Content starts

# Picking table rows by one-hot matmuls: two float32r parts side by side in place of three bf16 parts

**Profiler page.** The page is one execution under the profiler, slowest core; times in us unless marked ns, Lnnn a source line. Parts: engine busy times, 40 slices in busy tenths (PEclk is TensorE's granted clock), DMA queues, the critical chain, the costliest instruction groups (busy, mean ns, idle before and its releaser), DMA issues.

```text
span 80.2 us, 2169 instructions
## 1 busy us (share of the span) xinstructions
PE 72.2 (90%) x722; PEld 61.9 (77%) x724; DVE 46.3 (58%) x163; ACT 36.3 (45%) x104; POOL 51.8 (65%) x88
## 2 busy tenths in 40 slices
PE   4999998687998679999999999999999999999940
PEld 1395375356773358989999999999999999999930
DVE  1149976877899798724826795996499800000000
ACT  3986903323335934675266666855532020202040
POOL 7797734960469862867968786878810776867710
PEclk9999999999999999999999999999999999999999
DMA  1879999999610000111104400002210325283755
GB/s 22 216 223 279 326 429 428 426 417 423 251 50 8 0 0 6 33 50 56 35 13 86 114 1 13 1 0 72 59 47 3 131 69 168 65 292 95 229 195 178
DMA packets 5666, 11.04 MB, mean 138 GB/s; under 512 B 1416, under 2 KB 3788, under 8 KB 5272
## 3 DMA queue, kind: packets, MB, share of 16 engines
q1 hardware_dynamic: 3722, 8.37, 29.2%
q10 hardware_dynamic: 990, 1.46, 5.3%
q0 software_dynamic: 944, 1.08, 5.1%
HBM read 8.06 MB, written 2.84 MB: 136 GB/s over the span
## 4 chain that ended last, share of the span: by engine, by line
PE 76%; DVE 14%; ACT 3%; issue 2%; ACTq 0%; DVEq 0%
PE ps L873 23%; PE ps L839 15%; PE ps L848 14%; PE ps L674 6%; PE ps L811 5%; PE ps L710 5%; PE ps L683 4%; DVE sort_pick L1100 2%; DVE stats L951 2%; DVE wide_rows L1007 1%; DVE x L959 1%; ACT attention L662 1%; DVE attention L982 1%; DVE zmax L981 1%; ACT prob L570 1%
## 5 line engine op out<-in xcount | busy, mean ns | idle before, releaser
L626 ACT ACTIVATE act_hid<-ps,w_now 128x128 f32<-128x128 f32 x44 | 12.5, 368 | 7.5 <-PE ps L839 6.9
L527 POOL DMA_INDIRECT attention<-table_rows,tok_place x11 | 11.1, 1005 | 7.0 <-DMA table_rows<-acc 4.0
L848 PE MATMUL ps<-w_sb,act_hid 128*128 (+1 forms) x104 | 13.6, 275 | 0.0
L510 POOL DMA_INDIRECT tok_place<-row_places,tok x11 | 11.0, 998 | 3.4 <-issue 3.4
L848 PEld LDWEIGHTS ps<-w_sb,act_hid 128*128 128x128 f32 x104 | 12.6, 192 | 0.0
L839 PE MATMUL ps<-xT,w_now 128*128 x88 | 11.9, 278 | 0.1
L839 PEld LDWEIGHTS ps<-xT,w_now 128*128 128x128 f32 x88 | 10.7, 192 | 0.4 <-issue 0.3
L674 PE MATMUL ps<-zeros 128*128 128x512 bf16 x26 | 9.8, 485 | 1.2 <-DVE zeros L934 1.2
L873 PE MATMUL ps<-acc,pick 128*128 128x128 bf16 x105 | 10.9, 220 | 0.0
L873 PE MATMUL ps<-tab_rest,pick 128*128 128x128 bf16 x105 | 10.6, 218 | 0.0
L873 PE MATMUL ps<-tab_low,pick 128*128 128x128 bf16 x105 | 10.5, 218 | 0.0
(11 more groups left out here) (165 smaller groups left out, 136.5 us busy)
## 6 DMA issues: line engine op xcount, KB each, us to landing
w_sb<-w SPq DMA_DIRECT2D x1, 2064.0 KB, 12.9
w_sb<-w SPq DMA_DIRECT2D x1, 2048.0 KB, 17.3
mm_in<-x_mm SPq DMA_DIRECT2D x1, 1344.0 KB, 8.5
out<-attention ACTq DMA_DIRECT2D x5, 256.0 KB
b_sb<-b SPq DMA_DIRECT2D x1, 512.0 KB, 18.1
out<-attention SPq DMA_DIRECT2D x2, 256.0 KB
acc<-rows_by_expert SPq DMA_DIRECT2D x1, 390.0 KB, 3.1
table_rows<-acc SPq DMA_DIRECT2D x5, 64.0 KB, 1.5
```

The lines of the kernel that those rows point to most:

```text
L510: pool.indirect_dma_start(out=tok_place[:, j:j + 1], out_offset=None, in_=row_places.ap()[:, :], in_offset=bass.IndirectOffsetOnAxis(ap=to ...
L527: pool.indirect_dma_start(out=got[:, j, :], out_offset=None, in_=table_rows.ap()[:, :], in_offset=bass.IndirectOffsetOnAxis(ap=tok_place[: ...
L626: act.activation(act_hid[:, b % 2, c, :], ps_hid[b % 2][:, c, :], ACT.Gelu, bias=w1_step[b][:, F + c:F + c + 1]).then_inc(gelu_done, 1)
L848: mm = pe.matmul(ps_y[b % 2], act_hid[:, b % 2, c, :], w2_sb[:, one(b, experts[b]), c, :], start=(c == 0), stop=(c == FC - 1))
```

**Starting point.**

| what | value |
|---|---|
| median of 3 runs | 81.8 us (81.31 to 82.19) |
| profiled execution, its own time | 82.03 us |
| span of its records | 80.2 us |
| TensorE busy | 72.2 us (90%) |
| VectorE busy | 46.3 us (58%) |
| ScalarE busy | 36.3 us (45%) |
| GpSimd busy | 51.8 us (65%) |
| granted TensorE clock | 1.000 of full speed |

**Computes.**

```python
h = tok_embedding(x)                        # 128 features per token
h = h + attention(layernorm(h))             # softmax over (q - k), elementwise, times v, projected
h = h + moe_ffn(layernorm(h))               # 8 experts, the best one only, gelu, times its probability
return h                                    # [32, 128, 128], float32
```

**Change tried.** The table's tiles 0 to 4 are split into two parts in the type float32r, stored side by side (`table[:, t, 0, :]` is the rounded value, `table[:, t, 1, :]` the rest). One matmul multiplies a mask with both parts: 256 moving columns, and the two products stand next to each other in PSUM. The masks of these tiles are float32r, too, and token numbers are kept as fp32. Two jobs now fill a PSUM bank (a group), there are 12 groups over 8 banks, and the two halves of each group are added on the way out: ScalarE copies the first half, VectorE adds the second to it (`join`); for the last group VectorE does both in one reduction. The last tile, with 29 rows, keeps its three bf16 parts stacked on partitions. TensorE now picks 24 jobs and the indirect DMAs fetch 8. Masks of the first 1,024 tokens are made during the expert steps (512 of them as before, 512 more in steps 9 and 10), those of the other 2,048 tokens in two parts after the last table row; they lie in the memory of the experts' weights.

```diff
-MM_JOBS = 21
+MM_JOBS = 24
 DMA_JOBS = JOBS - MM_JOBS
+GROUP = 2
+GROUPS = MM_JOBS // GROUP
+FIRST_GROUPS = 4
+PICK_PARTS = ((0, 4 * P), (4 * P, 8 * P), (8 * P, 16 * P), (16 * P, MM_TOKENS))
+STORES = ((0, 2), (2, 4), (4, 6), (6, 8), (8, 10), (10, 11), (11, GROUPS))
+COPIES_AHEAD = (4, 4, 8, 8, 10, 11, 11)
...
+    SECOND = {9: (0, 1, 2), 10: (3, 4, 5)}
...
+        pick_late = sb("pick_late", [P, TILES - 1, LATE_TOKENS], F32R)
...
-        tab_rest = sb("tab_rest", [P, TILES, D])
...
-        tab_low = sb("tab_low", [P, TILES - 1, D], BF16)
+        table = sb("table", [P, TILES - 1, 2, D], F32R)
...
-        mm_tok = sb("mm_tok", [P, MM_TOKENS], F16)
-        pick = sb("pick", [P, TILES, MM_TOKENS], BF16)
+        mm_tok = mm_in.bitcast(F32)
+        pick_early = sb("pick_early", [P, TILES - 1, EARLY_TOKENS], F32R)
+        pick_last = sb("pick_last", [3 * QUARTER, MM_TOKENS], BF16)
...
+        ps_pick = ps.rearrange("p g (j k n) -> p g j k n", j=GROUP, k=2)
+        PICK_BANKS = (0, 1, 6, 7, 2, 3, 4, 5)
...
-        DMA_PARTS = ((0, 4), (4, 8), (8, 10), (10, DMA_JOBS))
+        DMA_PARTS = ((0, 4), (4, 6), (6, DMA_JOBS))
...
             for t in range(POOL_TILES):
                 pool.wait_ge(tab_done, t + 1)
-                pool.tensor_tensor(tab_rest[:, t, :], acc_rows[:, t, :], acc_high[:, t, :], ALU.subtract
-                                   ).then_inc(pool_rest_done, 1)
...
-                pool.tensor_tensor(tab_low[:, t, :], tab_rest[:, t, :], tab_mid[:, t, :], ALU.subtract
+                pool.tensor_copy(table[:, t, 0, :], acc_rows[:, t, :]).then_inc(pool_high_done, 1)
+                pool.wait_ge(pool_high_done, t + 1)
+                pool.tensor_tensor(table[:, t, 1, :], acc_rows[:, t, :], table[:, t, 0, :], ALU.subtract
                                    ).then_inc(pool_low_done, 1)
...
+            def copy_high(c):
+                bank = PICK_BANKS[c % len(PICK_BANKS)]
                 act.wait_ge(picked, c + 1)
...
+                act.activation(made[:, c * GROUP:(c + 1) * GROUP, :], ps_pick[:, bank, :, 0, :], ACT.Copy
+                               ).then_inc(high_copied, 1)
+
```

Content ends

▸ **BRIEF**
If a line of the data holds the string "busy", list it.

▸ **ANSWER FOR THE TASK**
**Profiler page.** The page is one execution under the profiler, slowest core; times in us unless marked ns, Lnnn a source line. Parts: engine busy times, 40 slices in busy tenths (PEclk is TensorE's granted clock), DMA queues, the critical chain, the costliest instruction groups (busy, mean ns, idle before and its releaser), DMA issues.
## 1 busy us (share of the span) xinstructions
## 2 busy tenths in 40 slices
## 5 line engine op out<-in xcount | busy, mean ns | idle before, releaser
(11 more groups left out here) (165 smaller groups left out, 136.5 us busy)
| TensorE busy | 72.2 us (90%) |
| VectorE busy | 46.3 us (58%) |
| ScalarE busy | 36.3 us (45%) |
| GpSimd busy | 51.8 us (65%) |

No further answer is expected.